Requirement:
If a line in the listing below contains the word "tenths", count it, then please give only the number of such lines.

Dataset records:

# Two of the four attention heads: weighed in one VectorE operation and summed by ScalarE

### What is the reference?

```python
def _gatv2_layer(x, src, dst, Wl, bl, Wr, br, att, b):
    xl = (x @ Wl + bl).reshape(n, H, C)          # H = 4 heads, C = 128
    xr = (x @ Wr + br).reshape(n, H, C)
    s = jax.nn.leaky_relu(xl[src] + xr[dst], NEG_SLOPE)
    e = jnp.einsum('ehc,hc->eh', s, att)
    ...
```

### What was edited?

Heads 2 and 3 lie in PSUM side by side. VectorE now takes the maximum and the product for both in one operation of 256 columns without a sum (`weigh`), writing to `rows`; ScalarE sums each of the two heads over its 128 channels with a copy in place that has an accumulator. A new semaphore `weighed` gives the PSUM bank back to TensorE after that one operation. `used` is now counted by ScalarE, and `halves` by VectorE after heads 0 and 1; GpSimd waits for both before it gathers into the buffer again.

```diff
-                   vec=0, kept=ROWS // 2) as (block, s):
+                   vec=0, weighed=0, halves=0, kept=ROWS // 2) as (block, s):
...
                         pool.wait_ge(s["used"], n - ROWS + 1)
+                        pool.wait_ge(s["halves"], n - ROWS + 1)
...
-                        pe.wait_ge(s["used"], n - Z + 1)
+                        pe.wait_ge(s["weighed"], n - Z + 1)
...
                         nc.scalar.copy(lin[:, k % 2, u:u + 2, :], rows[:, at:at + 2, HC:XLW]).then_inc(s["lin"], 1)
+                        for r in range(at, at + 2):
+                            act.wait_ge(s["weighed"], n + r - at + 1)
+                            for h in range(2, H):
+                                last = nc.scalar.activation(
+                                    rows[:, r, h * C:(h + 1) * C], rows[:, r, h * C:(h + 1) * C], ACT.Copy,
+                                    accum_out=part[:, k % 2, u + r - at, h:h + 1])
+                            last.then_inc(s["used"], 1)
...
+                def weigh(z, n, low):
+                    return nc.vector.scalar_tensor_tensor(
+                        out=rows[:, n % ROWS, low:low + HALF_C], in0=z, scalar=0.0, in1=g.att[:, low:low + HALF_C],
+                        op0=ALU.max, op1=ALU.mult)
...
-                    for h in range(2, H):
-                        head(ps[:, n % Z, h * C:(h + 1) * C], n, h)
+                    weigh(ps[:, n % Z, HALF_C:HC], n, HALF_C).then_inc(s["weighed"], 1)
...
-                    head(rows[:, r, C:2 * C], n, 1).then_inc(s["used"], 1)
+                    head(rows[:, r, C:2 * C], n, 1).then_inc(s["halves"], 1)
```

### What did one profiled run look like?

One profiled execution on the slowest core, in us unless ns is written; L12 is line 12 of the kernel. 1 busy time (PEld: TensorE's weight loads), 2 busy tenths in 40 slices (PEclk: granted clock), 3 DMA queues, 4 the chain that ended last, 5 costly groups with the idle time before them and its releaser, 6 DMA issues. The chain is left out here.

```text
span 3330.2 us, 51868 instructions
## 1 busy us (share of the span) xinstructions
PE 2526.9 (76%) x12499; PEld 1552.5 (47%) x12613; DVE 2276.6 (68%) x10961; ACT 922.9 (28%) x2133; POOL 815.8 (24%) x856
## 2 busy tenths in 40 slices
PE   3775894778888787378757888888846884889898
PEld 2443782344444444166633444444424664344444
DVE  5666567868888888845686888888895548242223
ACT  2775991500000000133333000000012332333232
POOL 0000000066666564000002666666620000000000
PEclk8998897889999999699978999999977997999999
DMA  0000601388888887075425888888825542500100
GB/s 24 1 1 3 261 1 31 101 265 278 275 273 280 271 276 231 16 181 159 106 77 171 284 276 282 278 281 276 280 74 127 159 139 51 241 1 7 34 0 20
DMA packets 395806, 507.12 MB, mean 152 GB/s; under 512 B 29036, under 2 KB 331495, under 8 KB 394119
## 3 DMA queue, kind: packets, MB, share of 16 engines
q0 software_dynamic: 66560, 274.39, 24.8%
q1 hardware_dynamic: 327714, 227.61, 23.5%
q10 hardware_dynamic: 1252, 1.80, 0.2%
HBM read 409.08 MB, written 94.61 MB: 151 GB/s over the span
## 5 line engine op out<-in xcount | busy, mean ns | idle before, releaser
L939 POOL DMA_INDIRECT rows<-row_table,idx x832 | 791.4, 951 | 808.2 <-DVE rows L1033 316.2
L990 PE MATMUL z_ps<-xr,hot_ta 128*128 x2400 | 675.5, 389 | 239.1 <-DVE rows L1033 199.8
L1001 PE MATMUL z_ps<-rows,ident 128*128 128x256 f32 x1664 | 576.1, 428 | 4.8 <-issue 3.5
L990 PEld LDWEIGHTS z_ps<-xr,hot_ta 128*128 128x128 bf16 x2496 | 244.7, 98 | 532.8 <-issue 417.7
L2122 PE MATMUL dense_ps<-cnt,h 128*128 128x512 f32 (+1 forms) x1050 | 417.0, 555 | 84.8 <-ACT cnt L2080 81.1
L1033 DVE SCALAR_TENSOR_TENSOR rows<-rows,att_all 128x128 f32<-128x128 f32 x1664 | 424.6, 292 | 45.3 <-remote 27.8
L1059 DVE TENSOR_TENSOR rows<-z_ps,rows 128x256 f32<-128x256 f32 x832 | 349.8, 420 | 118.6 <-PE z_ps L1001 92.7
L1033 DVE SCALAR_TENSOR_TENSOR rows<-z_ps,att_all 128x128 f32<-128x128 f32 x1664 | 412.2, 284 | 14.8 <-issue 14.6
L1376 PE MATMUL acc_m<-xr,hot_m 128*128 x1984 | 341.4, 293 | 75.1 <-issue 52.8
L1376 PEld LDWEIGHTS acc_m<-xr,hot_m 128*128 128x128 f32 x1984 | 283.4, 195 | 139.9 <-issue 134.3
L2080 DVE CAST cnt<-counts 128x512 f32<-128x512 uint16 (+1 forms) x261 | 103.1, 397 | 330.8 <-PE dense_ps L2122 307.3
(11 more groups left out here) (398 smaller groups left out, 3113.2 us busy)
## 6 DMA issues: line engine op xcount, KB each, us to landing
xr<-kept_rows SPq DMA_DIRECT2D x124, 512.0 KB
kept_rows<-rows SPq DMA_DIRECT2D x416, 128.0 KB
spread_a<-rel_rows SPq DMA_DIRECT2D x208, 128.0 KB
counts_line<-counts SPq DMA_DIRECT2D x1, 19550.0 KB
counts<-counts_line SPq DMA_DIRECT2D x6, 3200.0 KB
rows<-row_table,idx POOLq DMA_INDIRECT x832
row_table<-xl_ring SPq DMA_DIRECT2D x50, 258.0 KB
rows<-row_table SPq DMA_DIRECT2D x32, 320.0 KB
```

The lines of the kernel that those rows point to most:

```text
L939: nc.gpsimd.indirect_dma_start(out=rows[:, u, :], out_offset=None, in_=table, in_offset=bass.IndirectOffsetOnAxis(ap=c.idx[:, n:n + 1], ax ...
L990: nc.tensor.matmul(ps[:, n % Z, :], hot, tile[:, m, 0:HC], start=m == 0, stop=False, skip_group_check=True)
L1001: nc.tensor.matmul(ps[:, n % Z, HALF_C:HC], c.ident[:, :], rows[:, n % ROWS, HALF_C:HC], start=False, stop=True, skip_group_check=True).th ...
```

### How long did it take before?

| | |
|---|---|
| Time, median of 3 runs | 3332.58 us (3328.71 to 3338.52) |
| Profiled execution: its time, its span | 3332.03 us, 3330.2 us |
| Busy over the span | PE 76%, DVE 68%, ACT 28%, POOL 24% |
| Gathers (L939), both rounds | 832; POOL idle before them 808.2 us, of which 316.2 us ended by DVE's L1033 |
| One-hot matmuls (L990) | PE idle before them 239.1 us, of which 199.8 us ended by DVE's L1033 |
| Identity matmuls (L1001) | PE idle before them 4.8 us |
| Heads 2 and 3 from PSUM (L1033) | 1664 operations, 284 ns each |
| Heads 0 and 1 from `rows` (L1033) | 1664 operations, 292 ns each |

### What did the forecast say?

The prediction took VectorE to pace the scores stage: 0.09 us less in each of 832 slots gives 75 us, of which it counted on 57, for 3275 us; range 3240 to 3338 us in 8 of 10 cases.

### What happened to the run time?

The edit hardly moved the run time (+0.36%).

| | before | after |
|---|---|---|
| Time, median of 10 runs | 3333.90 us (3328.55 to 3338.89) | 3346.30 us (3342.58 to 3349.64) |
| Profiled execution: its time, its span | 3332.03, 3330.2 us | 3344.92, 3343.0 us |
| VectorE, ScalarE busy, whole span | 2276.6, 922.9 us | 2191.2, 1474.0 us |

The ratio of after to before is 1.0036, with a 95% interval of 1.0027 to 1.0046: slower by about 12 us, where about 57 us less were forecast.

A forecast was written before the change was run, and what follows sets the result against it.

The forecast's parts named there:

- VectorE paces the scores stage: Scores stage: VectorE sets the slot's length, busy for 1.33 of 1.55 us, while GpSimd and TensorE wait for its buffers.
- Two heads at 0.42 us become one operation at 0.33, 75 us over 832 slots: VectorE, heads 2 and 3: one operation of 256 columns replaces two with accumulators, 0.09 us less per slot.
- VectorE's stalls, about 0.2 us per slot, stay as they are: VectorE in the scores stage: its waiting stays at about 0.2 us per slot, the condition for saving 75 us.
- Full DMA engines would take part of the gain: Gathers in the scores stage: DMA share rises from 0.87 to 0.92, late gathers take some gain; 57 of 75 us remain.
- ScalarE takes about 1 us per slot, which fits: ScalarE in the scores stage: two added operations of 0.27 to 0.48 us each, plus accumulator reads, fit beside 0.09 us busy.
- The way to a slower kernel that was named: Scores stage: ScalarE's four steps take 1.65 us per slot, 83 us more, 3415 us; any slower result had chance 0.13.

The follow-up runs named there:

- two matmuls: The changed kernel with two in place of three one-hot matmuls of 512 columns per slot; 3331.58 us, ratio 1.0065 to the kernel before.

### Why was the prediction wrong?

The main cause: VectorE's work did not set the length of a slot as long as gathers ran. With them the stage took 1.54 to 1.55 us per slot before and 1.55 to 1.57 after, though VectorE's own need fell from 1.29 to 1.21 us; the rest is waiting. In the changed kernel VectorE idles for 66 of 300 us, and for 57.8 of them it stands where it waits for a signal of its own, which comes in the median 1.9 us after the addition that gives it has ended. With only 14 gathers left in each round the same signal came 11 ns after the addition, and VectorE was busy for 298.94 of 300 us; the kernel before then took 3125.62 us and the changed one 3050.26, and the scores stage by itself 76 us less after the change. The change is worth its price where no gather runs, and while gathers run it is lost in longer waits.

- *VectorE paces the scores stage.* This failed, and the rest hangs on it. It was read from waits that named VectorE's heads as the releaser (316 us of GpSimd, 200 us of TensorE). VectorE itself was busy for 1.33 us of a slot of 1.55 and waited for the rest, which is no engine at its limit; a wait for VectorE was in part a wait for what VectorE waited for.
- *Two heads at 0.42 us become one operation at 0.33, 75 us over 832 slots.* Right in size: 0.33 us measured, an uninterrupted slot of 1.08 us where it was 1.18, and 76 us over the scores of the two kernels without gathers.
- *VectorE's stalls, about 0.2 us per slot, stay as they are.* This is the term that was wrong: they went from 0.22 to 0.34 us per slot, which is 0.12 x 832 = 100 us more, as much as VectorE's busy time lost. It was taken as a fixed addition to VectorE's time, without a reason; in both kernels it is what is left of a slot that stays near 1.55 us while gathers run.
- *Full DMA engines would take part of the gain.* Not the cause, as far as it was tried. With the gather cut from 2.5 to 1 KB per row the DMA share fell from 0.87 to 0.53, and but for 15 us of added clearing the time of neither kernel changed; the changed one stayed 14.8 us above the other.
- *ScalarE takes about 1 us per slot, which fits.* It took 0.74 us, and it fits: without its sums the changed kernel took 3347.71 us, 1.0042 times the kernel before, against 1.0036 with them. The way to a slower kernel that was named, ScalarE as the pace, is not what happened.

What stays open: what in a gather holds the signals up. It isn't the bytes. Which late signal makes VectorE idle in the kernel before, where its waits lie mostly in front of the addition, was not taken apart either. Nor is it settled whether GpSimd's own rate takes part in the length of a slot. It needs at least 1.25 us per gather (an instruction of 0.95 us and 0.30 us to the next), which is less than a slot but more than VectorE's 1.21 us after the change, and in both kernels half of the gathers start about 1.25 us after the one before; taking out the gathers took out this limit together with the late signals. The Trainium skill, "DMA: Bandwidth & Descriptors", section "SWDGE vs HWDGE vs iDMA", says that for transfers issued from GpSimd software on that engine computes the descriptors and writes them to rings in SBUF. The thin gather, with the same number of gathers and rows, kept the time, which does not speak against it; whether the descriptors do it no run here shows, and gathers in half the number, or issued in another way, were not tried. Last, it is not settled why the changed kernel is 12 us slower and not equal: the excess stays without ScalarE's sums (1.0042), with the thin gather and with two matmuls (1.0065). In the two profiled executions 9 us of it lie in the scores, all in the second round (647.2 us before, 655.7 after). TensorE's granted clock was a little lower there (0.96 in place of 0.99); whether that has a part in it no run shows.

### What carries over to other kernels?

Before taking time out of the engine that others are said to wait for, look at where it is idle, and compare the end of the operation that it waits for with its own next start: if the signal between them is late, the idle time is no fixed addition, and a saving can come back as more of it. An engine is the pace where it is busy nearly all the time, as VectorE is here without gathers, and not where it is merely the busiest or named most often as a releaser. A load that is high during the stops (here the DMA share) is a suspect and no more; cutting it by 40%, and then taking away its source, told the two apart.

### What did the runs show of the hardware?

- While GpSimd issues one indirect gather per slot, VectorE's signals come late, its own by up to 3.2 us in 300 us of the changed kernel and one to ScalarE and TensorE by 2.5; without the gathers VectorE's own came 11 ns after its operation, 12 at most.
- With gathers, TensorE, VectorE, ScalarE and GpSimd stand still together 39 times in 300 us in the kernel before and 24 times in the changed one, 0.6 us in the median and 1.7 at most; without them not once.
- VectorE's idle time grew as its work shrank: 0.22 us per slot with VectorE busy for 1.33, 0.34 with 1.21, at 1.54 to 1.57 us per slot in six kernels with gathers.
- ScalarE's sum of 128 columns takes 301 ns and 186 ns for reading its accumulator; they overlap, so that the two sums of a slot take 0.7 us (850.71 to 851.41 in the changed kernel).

Answer to this problem:
2